Is there an algorithm that can call a regular expression (possibly limited by a simplified grammar) from a set of strings, so that evaluating all possible strings that match the regular expression reproduces the original set of strings?
It is probably unrealistic to find such an algorithm for regular expression grammars with a very "complex" syntax (including arbitrary repetitions, statements, etc.), so let's start with a simplified one that allows only OR substrings
foo(a|b|cd)bar must match fooabar , foobbar and foocdbar .
Examples
Given the set of strings h_q1_a , h_q1_b , h_q1_c , h_p2_a , h_p2_b , h_p2_c , the desired result of the algorithm will be h_(q1|p2)_(a|b|c) .

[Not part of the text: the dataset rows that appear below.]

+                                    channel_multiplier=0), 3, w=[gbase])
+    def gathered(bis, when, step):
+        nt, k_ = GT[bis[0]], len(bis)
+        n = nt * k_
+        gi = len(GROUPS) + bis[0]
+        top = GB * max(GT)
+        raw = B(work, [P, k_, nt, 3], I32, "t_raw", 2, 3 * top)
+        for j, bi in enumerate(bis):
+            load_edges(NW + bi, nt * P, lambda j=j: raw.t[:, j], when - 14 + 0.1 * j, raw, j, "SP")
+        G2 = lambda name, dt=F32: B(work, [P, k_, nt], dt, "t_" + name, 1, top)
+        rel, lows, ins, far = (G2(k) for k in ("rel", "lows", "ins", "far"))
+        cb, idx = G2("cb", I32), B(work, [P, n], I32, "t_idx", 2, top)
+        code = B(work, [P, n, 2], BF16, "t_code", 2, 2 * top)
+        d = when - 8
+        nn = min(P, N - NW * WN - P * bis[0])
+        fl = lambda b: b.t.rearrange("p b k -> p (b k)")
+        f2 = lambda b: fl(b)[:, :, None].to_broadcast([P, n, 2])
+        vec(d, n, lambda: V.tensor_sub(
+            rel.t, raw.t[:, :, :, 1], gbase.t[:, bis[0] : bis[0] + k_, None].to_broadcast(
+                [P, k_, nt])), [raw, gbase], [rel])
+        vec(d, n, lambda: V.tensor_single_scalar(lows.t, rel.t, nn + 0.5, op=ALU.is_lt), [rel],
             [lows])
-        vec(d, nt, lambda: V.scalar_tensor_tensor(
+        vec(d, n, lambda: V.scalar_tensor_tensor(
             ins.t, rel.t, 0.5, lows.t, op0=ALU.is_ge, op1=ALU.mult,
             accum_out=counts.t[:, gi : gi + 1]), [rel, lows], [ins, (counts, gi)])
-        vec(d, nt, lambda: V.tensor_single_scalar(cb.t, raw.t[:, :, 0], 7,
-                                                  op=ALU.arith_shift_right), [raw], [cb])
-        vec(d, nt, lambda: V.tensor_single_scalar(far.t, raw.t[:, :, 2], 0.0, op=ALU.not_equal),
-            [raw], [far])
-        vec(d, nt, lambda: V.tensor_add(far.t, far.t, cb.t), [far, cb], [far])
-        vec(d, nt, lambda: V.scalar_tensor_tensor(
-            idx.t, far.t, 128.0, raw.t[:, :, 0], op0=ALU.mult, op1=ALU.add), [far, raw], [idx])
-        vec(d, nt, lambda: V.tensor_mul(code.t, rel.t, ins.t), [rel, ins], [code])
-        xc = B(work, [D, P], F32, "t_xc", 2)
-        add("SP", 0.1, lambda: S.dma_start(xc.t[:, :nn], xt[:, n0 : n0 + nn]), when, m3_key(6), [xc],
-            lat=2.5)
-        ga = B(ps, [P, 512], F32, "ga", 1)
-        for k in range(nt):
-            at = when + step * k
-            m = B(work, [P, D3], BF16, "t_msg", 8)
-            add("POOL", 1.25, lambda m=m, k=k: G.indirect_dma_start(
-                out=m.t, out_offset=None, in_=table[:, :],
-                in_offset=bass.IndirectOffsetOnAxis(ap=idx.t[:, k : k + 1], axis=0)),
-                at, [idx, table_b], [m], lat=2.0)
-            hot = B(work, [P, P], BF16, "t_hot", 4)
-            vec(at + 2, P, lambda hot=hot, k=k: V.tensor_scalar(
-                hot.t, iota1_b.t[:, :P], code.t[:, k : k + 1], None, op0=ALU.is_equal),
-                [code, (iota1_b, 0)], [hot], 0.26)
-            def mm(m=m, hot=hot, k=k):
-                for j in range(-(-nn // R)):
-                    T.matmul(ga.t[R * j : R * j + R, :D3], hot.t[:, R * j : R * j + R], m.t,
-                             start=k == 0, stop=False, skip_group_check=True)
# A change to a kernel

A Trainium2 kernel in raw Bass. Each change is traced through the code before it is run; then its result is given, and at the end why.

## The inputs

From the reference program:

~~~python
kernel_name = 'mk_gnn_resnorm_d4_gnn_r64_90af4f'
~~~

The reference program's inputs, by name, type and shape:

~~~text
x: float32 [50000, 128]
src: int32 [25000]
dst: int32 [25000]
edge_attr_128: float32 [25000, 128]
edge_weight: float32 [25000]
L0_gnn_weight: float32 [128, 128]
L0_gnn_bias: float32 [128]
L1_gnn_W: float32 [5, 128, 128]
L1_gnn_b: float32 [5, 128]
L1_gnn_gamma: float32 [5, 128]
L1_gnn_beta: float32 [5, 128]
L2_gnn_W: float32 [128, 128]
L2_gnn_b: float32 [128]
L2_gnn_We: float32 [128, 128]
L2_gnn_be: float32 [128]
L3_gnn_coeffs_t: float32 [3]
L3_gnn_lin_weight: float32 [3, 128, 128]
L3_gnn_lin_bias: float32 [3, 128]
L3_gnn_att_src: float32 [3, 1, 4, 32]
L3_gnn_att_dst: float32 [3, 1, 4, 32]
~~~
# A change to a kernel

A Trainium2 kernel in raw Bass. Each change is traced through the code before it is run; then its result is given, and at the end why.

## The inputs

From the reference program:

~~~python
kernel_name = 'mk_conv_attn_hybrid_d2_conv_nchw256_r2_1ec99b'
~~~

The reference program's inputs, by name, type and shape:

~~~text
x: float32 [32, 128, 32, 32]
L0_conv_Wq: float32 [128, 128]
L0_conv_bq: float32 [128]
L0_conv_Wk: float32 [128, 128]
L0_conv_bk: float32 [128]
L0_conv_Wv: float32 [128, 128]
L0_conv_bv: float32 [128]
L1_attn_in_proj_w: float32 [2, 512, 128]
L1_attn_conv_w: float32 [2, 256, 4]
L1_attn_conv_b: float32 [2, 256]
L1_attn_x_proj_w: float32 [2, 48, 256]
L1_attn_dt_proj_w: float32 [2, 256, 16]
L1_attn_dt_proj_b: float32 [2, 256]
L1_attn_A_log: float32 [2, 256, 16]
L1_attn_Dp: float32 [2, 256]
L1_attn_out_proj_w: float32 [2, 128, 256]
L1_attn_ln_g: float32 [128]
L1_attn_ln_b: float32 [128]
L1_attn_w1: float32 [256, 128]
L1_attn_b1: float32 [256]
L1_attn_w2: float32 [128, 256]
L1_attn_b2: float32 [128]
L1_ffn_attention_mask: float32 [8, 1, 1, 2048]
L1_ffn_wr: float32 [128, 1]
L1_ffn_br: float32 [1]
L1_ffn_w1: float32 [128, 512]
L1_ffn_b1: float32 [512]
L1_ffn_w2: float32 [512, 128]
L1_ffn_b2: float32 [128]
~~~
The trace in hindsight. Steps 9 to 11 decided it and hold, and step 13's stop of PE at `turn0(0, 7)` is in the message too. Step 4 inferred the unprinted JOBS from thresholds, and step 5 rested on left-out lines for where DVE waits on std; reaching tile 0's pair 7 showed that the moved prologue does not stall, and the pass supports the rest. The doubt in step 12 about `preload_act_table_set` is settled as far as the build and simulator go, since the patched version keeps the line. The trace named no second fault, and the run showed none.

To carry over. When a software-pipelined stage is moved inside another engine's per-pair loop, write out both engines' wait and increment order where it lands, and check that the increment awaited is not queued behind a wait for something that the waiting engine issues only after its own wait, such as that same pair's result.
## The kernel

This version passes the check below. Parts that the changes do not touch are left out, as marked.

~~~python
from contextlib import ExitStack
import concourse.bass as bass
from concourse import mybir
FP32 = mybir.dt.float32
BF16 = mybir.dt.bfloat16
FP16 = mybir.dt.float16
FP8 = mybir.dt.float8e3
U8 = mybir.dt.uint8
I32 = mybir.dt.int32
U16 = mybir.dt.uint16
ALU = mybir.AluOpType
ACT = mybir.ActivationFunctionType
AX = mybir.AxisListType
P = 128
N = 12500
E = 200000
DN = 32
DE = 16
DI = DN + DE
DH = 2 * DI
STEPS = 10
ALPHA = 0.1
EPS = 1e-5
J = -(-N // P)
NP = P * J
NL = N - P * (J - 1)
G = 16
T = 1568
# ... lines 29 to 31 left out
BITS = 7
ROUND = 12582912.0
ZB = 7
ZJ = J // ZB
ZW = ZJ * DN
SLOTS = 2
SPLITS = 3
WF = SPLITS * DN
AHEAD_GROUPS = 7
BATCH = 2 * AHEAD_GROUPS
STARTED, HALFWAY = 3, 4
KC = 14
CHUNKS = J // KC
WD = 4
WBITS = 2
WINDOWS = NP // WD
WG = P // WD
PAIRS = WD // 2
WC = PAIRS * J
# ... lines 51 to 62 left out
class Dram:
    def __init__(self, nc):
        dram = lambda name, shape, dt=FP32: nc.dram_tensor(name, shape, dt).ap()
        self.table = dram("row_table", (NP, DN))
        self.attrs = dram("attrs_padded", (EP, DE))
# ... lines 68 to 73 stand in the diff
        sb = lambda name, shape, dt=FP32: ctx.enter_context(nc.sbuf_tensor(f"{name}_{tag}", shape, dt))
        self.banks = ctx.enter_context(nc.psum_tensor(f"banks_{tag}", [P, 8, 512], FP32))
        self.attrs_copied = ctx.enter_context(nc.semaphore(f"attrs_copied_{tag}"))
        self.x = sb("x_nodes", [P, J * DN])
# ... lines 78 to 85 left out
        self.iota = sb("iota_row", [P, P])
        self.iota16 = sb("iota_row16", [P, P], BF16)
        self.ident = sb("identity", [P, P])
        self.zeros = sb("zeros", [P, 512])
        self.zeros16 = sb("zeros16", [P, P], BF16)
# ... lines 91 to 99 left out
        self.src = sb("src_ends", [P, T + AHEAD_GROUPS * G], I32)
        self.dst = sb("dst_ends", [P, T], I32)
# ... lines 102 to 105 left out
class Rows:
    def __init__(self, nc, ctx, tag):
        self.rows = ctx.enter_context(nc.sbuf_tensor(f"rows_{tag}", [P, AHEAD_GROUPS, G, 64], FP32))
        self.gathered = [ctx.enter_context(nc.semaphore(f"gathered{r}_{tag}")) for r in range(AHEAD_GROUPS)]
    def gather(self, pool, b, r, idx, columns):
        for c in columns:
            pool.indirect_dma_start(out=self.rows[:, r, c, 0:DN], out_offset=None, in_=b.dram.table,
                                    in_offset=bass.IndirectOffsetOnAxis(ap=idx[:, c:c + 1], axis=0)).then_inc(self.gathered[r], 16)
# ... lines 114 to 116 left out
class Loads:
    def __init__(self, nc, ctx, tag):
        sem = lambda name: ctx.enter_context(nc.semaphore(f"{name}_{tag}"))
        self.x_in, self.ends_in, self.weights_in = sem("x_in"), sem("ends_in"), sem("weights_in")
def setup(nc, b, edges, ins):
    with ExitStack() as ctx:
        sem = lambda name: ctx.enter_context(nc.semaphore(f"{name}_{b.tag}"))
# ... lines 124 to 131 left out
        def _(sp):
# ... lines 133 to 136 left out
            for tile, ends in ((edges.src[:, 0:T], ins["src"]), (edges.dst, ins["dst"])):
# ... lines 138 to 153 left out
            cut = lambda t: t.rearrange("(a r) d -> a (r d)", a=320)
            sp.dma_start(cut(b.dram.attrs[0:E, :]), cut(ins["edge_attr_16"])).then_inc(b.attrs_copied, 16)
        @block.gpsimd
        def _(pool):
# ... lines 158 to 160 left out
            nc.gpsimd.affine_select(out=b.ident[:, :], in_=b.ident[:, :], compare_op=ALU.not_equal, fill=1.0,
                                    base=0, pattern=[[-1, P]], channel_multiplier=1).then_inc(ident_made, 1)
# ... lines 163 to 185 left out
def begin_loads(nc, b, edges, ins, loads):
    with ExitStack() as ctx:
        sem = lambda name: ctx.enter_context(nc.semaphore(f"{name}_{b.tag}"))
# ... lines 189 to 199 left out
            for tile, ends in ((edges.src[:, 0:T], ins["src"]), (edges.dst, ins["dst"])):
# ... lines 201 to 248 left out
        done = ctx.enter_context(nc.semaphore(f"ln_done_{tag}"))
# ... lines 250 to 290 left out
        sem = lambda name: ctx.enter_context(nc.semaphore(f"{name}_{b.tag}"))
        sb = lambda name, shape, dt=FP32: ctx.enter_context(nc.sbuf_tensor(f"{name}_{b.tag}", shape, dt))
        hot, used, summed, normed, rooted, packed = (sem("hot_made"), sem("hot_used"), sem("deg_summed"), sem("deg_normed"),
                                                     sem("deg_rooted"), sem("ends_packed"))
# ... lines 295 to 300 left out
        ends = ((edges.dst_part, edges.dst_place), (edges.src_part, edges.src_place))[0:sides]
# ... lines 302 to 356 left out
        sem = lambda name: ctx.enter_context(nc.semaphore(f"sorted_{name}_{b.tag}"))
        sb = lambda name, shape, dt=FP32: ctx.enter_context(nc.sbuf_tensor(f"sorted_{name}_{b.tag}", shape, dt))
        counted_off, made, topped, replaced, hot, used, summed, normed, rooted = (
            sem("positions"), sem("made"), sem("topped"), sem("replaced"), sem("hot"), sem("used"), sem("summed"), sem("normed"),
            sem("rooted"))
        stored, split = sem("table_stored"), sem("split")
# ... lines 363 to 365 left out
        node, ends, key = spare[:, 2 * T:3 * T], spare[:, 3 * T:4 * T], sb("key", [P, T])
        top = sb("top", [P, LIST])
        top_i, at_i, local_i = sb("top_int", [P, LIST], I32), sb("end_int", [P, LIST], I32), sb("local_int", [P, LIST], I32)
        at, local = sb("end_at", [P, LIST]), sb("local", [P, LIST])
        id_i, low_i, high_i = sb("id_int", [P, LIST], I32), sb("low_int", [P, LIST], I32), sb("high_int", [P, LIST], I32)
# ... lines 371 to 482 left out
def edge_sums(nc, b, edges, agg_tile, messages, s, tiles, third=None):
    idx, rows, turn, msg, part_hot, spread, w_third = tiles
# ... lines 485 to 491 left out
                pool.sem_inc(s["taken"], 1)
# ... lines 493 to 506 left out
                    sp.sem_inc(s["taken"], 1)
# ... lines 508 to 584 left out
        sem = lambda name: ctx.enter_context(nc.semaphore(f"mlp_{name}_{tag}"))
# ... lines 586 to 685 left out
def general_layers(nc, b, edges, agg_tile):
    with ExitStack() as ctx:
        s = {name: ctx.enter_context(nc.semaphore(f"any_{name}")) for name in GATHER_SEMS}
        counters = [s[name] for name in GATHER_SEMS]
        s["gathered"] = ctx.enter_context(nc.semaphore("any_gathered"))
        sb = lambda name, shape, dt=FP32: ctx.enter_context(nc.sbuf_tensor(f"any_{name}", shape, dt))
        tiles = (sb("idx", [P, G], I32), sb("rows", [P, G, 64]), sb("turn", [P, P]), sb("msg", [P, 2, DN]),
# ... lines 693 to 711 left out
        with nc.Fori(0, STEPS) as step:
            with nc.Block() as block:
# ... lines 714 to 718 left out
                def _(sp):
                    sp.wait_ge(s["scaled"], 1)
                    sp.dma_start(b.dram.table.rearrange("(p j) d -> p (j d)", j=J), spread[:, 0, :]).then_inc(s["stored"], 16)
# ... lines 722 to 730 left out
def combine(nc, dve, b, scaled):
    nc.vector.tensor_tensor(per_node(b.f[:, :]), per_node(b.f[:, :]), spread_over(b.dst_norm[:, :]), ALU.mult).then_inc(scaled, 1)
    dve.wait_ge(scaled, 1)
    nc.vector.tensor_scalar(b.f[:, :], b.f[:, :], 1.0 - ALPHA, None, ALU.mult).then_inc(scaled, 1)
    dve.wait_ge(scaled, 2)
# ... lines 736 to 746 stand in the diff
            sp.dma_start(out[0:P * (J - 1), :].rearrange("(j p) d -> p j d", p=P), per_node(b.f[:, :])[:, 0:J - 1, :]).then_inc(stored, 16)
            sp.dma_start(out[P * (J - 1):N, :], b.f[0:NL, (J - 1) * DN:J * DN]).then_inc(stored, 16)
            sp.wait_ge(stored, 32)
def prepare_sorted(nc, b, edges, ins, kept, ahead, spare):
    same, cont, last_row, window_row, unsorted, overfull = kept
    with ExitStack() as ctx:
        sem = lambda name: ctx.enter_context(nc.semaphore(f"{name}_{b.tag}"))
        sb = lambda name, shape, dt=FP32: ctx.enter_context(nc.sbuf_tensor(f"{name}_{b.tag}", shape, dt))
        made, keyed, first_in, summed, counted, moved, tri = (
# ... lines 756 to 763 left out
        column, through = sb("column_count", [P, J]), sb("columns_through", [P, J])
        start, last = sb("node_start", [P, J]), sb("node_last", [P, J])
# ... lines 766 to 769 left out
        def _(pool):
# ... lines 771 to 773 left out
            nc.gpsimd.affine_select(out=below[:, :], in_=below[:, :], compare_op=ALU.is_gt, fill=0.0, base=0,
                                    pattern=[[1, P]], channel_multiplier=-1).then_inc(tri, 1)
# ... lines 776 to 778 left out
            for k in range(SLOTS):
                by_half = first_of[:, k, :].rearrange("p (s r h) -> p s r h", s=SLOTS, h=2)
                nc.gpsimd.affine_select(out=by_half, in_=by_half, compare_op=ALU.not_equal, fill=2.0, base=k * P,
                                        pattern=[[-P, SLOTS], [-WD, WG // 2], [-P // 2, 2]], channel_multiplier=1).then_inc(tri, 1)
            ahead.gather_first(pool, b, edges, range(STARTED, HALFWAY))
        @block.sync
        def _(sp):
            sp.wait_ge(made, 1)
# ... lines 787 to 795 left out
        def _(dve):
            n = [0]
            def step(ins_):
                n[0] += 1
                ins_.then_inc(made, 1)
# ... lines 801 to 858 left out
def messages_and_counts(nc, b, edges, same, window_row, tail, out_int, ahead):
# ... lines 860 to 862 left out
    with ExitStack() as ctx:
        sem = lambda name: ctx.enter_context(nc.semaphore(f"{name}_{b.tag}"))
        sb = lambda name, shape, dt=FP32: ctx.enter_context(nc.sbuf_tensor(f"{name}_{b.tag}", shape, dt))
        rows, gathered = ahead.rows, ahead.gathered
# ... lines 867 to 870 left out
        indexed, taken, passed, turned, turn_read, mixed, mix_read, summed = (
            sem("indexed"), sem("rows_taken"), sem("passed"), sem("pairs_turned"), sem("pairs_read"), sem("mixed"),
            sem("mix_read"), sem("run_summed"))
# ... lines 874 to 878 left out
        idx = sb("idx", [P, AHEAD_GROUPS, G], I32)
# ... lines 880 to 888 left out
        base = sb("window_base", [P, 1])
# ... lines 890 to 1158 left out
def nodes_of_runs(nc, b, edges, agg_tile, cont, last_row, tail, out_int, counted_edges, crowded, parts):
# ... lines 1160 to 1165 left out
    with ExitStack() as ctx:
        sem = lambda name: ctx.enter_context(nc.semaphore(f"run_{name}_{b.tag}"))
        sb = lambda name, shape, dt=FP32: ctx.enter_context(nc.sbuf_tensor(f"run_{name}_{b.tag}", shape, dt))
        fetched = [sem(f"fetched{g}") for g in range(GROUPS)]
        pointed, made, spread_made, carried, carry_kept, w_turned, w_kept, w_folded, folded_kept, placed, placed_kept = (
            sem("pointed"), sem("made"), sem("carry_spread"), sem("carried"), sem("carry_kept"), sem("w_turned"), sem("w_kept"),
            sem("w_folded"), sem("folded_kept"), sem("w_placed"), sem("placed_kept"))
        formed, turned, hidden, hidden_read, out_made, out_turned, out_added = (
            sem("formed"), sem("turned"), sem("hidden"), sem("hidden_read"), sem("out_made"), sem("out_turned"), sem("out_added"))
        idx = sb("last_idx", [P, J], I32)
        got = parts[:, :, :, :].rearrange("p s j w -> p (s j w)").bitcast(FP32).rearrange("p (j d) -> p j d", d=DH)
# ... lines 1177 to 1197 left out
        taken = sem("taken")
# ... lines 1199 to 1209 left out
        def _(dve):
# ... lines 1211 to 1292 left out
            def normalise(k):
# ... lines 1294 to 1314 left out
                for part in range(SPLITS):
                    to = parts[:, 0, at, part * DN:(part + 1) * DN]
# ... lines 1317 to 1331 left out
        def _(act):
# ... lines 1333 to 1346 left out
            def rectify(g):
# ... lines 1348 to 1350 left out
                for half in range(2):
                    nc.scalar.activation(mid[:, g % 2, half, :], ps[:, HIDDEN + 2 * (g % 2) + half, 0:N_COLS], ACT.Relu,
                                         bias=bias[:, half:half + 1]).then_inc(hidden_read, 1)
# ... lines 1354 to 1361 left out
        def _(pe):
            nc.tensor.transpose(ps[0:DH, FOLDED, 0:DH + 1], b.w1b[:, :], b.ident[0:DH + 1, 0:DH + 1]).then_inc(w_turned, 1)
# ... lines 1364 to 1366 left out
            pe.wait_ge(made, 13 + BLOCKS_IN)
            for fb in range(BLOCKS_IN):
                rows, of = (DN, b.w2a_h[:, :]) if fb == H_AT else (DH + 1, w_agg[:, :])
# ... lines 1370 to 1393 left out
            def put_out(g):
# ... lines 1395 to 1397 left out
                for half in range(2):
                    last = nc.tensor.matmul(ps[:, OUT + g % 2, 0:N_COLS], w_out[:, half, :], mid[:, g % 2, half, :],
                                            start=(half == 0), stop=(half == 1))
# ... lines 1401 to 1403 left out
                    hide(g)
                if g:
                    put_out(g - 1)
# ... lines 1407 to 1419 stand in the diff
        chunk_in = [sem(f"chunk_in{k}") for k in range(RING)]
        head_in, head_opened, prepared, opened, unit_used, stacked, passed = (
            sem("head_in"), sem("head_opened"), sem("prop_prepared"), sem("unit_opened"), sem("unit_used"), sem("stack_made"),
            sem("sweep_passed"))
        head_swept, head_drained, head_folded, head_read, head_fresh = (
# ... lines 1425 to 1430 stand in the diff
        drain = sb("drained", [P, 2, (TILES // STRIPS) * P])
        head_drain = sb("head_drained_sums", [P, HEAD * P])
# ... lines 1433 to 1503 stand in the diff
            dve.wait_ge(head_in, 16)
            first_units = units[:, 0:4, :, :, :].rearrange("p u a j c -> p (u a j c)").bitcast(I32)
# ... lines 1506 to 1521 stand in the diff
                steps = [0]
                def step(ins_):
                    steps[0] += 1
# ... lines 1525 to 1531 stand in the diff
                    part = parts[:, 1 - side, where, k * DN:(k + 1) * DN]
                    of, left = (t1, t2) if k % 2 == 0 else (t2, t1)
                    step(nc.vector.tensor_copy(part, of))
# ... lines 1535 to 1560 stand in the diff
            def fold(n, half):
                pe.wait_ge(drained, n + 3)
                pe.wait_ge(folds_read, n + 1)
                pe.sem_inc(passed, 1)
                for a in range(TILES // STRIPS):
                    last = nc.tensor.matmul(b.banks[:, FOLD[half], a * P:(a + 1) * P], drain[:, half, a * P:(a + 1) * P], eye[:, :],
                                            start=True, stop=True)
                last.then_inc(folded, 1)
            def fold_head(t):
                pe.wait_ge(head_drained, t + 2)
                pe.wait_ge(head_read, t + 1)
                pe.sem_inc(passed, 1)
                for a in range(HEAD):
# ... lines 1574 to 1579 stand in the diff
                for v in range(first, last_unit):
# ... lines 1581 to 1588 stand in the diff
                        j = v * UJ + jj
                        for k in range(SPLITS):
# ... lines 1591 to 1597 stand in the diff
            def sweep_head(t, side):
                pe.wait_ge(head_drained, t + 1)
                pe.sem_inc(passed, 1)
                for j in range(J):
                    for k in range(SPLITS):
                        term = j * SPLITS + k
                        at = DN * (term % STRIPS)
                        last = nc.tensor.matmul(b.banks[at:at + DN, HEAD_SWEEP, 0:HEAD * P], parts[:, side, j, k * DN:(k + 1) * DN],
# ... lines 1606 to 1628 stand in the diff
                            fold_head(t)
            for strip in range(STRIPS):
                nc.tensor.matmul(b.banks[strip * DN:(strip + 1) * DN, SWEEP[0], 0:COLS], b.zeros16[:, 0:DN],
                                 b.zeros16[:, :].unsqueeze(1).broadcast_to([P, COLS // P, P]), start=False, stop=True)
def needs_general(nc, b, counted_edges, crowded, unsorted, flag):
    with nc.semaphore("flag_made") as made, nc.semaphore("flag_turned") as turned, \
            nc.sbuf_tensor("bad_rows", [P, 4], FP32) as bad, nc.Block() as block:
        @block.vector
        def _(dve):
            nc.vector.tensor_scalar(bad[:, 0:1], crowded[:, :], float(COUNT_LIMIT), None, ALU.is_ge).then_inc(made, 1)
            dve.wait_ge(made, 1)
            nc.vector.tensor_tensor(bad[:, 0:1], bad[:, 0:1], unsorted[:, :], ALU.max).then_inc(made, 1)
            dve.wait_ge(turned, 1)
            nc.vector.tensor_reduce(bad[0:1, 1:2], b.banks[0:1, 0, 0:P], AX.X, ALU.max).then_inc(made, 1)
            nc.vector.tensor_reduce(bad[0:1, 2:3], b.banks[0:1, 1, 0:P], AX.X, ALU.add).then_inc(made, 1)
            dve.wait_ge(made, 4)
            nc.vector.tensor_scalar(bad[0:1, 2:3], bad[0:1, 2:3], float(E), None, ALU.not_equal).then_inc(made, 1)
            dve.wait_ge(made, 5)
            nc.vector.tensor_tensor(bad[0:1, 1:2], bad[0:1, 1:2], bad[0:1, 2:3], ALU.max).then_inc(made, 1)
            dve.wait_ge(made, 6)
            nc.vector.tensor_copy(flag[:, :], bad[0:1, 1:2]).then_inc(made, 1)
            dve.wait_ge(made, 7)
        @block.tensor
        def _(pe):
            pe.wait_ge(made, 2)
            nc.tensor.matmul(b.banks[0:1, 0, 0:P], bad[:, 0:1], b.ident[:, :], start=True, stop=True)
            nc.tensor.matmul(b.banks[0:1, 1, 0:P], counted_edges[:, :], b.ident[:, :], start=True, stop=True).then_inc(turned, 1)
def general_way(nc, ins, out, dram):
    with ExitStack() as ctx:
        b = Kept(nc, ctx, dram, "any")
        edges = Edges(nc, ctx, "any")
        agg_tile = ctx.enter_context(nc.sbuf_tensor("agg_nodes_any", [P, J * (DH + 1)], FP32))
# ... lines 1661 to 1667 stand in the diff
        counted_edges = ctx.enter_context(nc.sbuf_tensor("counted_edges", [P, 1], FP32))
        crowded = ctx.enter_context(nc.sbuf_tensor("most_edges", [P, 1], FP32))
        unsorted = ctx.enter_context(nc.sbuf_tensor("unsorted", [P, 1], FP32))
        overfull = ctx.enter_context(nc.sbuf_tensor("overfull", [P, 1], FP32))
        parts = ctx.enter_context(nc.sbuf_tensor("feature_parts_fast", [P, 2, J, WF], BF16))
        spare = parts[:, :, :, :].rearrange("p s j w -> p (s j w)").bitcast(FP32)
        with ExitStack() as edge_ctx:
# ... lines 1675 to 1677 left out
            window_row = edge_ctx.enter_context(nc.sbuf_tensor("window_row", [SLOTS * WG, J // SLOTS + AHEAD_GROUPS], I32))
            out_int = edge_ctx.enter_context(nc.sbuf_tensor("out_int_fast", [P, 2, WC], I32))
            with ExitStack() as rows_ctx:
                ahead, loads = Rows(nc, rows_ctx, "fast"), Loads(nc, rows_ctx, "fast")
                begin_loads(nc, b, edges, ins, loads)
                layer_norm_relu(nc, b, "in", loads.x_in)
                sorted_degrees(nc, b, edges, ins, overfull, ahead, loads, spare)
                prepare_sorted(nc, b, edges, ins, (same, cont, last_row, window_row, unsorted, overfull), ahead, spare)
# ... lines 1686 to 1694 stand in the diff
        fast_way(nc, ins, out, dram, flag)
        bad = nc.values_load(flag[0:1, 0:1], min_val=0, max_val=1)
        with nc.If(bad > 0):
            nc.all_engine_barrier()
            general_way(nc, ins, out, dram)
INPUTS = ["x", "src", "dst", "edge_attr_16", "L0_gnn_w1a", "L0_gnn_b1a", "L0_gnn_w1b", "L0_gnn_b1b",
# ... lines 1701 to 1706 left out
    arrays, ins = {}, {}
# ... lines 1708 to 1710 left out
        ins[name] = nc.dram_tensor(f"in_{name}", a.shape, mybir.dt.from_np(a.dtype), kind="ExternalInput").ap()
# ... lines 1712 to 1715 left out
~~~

Given the set of rows h_q1_a , h_q1_b , h_p2_a , the desired result of the algorithm will be h_(q1_(a|b)|p2_a) . Note that h_(q1|p2)_(a|b) will not be correct, because it is an extension to 4 lines, including h_p2_b , which was not in the original rowset.
Use case
I have a long list of shortcuts that were created using substrings. Instead of printing an extensive list of lines, I would like to have compact output indicating which labels are in the list. Since the complete list was prepared programmatically (using a finite set of pre- and suffixes), I expect the compact notation to be (potentially) much shorter than the original list.
The ((simplified) regular expression should be as short as possible, although I am more interested in a practical solution than the best. The trivial answer, of course, is to simply concatenate all strings, such as A | B | C | D | ... which, however, does not help.)